I have implemented these two algorithms back in 2013 do check it out https://github.com/wonderer007/Naive-Bayes-classifier


no point wasting your time on nltk:

cs224d (videos, lecture notes, assignments)

a similar course: https://github.com/oxford-cs-deepnlp-2017/lectures

good paper: https://arxiv.org/abs/1103.0398 "Natural Language Processing (almost) from Scratch"

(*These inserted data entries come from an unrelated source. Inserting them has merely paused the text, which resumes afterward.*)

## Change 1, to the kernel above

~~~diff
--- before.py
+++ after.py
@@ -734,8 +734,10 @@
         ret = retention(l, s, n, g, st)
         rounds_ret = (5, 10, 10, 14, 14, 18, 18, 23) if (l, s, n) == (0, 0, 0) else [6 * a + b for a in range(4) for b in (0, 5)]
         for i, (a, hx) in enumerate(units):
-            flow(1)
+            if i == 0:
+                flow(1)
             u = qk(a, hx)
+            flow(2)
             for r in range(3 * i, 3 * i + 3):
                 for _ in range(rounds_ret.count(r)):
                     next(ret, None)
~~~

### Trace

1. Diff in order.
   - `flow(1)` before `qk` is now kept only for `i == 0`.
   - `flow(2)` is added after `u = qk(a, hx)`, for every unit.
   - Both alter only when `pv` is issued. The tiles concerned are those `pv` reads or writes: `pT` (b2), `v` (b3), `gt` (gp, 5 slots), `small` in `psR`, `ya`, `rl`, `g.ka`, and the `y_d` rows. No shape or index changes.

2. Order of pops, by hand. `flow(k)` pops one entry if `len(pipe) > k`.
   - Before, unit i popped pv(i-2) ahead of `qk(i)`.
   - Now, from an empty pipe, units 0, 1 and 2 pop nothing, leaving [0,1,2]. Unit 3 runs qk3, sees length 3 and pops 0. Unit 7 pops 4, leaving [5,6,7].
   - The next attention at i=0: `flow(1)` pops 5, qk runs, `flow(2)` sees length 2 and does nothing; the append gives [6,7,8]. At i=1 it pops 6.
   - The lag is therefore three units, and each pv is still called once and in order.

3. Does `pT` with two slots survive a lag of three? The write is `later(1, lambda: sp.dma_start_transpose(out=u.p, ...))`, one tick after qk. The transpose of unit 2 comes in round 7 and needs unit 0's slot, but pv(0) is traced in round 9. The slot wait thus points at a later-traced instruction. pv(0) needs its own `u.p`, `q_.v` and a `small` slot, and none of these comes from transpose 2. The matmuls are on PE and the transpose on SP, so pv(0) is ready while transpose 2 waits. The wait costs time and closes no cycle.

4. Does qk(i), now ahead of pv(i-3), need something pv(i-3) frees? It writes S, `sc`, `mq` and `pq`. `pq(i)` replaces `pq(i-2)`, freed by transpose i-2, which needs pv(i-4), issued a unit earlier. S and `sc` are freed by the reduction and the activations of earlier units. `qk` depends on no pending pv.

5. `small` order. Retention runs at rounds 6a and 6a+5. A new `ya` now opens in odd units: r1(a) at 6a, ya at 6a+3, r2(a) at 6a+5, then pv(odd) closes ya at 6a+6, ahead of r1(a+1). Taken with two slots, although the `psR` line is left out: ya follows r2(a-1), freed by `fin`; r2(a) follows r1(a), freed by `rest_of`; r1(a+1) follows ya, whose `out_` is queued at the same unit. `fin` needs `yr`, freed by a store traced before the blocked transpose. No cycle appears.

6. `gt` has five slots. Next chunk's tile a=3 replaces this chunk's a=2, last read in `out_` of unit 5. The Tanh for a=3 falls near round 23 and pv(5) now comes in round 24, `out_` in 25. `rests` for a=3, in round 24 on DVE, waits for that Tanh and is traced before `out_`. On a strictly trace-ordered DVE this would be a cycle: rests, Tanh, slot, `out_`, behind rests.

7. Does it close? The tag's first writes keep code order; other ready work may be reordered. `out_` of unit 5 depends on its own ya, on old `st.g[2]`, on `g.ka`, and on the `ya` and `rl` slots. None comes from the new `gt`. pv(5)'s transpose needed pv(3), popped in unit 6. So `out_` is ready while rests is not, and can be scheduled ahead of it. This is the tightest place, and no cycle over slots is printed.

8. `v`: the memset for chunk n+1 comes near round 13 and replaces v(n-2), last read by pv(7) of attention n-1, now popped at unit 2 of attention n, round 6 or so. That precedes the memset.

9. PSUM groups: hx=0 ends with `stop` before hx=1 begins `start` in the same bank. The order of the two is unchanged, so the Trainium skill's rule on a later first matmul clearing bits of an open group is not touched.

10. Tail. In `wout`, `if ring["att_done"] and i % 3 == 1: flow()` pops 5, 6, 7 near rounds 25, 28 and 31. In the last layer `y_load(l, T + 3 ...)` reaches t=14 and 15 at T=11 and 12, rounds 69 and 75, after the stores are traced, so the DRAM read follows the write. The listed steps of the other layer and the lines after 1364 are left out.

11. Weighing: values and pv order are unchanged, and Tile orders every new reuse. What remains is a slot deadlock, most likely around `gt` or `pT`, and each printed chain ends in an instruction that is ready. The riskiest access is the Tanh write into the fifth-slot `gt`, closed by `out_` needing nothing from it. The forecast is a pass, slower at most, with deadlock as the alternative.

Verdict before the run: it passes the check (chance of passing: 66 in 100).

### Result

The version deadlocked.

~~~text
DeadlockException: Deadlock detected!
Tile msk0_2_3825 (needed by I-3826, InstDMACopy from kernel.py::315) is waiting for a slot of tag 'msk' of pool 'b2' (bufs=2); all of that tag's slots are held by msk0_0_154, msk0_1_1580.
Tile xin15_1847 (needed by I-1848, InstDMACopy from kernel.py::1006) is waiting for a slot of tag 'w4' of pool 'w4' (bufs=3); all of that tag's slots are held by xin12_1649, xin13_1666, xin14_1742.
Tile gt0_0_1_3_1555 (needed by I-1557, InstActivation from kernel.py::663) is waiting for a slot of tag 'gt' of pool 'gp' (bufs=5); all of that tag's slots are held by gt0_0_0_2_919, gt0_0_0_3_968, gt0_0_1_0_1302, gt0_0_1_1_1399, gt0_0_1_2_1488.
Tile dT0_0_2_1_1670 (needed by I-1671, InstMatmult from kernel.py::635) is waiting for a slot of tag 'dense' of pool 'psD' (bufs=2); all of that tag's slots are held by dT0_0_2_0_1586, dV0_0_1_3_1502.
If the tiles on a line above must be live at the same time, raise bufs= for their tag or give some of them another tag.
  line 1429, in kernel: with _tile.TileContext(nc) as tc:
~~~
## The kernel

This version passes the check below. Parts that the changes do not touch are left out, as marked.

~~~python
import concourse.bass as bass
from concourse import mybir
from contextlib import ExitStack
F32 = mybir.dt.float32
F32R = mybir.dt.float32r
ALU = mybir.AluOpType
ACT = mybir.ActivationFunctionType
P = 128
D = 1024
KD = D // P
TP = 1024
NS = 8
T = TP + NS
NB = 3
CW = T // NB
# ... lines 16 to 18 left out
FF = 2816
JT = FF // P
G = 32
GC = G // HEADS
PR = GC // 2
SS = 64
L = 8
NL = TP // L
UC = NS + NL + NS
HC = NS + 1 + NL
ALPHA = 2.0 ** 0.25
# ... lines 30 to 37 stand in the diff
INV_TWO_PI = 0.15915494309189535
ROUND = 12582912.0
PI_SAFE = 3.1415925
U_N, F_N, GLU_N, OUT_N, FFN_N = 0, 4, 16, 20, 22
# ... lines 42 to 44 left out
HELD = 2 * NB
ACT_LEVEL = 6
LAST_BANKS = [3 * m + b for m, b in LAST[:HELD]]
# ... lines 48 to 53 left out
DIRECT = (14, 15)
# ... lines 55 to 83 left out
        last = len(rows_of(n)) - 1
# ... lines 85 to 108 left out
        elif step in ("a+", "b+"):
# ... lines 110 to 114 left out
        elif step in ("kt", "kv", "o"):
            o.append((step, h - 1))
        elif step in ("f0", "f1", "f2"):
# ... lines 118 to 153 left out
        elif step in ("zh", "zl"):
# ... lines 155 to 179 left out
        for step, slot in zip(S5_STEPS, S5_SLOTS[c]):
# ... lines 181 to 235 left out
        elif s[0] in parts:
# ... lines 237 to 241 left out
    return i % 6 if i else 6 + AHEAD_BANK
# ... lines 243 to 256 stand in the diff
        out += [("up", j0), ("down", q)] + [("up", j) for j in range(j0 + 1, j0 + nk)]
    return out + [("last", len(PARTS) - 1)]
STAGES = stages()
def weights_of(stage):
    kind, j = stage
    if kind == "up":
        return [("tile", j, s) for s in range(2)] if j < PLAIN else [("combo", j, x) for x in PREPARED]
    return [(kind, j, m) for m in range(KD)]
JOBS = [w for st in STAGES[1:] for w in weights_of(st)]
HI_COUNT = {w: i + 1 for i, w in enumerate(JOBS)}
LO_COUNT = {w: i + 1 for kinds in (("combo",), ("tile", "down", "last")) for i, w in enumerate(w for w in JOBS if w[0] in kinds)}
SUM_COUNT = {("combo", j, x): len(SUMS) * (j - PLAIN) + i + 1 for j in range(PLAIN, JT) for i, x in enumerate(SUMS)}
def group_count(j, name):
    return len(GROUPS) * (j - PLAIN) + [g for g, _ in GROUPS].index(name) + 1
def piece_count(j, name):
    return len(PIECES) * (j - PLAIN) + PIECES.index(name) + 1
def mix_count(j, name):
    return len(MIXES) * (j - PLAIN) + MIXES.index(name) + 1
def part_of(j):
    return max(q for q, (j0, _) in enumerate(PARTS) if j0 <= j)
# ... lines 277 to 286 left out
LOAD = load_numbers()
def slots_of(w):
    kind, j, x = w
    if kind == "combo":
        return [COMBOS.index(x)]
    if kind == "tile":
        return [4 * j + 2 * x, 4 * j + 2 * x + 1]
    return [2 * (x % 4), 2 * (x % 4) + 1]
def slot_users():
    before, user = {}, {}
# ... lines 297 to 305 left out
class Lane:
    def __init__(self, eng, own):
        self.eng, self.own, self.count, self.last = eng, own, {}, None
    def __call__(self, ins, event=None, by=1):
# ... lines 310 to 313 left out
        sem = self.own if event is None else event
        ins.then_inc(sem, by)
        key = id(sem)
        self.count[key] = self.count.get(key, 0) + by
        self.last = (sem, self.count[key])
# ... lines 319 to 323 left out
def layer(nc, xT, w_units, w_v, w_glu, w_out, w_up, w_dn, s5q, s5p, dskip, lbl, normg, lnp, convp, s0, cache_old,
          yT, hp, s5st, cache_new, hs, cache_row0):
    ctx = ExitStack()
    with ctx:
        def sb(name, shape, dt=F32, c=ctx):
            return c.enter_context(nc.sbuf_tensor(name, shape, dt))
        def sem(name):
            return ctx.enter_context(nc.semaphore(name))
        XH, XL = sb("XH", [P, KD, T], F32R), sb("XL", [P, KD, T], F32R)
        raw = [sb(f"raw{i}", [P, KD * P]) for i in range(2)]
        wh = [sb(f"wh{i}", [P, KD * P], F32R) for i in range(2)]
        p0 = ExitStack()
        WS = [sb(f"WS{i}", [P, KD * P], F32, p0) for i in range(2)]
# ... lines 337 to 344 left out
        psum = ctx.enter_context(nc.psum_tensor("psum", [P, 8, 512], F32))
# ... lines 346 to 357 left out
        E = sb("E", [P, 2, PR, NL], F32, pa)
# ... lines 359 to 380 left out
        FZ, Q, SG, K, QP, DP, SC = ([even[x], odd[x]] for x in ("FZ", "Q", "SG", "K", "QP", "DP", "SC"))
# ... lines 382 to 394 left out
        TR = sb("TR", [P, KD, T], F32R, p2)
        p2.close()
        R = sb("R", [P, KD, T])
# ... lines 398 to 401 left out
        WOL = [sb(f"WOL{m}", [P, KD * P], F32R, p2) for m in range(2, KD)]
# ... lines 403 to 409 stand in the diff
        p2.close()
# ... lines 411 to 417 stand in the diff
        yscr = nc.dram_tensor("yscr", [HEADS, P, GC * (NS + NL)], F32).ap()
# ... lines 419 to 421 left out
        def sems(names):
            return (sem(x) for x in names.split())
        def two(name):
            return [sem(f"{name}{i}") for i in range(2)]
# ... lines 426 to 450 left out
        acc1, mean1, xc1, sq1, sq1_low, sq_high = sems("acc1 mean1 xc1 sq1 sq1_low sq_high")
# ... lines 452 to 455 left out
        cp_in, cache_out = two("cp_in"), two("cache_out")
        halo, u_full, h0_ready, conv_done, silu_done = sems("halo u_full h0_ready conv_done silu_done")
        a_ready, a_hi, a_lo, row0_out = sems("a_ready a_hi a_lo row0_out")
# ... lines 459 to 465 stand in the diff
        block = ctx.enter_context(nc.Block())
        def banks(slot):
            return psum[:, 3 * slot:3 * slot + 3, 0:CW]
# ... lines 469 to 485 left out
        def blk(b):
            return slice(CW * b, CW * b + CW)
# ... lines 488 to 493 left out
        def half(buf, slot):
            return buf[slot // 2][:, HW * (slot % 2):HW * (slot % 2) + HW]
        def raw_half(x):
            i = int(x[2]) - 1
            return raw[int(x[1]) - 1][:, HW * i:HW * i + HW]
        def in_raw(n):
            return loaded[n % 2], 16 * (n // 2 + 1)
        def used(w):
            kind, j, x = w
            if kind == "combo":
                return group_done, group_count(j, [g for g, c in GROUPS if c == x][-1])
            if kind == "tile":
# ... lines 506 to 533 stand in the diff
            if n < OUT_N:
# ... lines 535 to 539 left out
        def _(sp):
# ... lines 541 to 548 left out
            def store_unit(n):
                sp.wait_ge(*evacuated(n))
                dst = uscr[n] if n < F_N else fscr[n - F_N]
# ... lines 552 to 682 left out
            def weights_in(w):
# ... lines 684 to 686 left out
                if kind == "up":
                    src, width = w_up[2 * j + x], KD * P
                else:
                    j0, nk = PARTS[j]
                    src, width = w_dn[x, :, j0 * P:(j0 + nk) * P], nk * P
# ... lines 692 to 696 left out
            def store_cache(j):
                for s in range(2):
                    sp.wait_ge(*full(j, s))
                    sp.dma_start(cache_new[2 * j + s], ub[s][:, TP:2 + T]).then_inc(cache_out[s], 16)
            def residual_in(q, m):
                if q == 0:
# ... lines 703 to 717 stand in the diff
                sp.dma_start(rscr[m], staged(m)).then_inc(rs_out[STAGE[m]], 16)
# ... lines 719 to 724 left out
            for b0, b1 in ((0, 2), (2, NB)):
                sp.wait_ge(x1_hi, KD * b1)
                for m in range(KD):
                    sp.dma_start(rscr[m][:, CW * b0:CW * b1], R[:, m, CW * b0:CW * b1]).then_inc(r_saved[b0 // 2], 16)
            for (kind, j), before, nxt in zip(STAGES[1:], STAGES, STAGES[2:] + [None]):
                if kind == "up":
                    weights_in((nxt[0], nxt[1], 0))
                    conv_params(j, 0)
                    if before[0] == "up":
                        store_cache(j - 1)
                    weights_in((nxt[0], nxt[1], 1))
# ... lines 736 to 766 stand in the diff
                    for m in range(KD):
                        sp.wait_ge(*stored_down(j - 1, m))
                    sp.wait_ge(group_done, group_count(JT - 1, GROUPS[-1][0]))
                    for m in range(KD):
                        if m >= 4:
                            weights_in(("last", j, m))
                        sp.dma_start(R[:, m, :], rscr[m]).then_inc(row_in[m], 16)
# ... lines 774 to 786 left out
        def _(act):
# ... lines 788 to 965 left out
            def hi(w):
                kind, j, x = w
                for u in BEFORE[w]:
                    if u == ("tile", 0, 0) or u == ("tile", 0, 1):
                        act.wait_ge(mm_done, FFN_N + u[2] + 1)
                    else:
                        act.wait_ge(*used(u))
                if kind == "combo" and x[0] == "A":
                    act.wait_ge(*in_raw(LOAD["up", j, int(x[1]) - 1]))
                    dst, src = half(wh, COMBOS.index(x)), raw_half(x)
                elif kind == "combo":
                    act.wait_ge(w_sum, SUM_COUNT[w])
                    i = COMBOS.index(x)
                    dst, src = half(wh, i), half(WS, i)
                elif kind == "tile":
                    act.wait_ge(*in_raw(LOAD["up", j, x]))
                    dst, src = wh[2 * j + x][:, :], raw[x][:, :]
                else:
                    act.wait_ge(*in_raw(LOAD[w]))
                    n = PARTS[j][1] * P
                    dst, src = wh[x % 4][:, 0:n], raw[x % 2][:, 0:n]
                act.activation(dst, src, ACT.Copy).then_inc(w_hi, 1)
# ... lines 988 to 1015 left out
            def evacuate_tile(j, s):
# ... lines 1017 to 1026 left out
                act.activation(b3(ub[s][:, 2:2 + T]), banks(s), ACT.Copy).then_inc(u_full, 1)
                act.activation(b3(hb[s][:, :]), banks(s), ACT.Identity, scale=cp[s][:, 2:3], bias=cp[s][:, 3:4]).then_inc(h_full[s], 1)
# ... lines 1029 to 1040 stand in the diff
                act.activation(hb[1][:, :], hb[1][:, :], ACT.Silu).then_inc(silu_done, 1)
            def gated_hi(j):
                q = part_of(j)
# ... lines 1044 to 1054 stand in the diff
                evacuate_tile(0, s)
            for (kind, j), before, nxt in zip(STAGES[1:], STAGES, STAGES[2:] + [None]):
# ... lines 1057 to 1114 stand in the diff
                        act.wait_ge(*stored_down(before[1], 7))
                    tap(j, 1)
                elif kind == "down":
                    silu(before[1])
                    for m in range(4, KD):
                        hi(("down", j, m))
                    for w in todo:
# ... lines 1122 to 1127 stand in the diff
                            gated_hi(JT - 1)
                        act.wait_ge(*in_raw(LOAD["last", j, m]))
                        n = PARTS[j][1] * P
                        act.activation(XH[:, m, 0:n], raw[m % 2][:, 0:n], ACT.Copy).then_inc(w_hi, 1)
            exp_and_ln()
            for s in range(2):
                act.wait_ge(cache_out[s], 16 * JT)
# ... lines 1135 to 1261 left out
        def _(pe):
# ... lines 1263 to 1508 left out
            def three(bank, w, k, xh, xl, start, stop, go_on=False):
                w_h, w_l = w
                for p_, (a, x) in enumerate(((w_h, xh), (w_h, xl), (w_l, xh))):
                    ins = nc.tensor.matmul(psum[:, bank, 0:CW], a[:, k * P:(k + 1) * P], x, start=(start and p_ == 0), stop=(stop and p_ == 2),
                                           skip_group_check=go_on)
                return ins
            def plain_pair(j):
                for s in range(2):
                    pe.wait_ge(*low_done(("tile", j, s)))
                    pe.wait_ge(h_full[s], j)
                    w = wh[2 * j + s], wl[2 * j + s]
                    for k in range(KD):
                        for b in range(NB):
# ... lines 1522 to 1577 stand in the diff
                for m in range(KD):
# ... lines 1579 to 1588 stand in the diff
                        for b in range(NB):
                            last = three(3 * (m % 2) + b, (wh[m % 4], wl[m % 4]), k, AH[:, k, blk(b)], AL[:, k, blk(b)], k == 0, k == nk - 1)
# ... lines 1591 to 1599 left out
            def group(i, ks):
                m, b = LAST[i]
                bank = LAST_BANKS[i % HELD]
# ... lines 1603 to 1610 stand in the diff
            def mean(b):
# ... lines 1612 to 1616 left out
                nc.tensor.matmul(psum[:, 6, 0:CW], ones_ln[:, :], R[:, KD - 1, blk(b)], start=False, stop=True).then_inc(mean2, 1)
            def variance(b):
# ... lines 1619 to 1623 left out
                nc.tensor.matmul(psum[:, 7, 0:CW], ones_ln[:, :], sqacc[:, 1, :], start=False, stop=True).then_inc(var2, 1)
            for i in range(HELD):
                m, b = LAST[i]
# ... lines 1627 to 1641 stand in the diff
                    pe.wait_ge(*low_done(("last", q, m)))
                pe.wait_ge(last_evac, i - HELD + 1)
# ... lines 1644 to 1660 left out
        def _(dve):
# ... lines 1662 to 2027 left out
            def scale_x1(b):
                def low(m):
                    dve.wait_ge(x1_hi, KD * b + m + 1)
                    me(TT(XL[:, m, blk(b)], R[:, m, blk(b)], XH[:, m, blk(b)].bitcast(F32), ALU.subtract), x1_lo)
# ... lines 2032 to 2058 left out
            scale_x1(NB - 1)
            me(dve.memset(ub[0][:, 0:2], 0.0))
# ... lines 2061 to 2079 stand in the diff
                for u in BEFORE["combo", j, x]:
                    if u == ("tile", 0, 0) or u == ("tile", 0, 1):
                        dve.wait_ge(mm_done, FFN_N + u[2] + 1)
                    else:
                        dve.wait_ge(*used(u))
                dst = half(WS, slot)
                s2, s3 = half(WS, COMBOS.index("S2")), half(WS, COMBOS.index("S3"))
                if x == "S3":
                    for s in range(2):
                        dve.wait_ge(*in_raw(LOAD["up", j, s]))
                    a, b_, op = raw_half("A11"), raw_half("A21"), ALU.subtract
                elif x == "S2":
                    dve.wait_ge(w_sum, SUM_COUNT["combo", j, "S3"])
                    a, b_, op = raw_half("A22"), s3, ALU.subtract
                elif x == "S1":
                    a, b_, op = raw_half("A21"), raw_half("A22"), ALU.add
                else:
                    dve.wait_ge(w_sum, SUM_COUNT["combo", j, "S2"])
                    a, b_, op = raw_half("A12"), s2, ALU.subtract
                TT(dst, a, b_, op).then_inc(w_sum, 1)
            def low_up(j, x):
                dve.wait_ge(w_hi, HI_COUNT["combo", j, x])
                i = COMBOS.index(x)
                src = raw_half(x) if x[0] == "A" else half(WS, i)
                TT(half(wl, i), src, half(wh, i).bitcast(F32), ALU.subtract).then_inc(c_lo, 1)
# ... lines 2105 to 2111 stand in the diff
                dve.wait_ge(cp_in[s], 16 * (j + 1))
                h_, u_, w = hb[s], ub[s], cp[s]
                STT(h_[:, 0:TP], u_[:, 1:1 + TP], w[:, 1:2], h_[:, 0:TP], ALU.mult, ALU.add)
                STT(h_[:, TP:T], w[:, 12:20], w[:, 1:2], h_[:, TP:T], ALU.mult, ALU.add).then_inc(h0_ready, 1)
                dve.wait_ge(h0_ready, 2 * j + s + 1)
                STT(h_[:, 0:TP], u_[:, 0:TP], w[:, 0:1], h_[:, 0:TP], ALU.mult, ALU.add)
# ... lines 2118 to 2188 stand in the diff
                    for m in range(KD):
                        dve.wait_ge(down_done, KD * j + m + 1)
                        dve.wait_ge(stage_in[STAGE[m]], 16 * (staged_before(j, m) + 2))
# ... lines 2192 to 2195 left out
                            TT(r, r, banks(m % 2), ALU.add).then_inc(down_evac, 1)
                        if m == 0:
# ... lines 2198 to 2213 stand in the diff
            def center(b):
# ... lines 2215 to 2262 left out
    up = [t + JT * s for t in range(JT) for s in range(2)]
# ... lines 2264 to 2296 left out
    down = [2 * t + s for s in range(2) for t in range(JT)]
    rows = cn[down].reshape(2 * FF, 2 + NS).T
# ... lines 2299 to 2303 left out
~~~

I think you want to understand comp linguistics viewpoint: parsers, PoS taggin, dependency analysis, syntax trees;

and the machine learning perspective: embeddings in, say, 100-200 dimensional space (word2vec, glove) and topic modelling/LDA, and latent semantic analysis from the 90's. Then you can read about inputting embedding datasets into LSTM, GRU, content addressable memory/attention mechanisms etc that are being furiously introduced (you can scan the ICLR submissions and http://aclweb.org/anthology/.

_____________________

The Jurafsky/Martin draft 3rd ed is a good starting point, they've got about 2/3 of chapters drafted: https://web.stanford.edu/~jurafsky/slp3/ as well as the Stanford, Oxford, etc courses on NLP and comp linguistics, and Klein's https://people.eecs.berkeley.edu/~klein/cs288/fa14/ , Collins: http://www.cs.columbia.edu/~cs4705/ and other courses at MIT, CMU, UIUC etc

Also, try out the various standard benchmark datasets and tasks: https://arxiv.org/abs/1702.01923

________________

Last time i checked, this SoA page wasn't up to date and not very well summarized but will give you lots of project ideas: http://www.aclweb.org/aclwiki/index.php?title=State_of_the_a...


This is one of the best resources for learning NLP using Python - https://www.youtube.com/watch?v=FLZvOKSCkxY&list=PLQVvvaa0Qu...

Step by Step, one concept at a time with just a few mins of small videos.


For the deep learning angle, I'm starting a project-based tutorial series on using neural networks (specifically RNNs) for NLP, in PyTorch: https://github.com/spro/practical-pytorch

So far it covers using RNNs for sequence classification and generation, and combining those for seq2seq translation. Next up is using recursive neural networks for structured intent parsing.

PS: To anyone who has searched for NLP tutorials, what tutorial have you wanted that you couldn't find?


See links in here: http://p.migdal.pl/2017/01/06/king-man-woman-queen-why.html. Especially:

- Python packages: Gensim, spaCy

- book: https://web.stanford.edu/~jurafsky/slp3/


I think the best way to start is tackling a specific problem. Ex. Try building a summarizer for any given piece of text.

Start by using traditional statistical methods first in order to understand what works and what doesn't. From there, you can go on to work on an ML solution to the same problem in order to see the actual difference between the two approaches in terms of comparable output.



What is the book you are reading?



It looks very old, try something that uses deep learning, like this:

https://github.com/rouseguy/DeepLearningNLP_Py


It's not old. Has most needed background necessary. DL NLP is not necessary for most common tasks.


thanks, i would certainly have a look.


I also need help; can someone point me to the latest results with NLP?

I want to build an AI powered note-taker.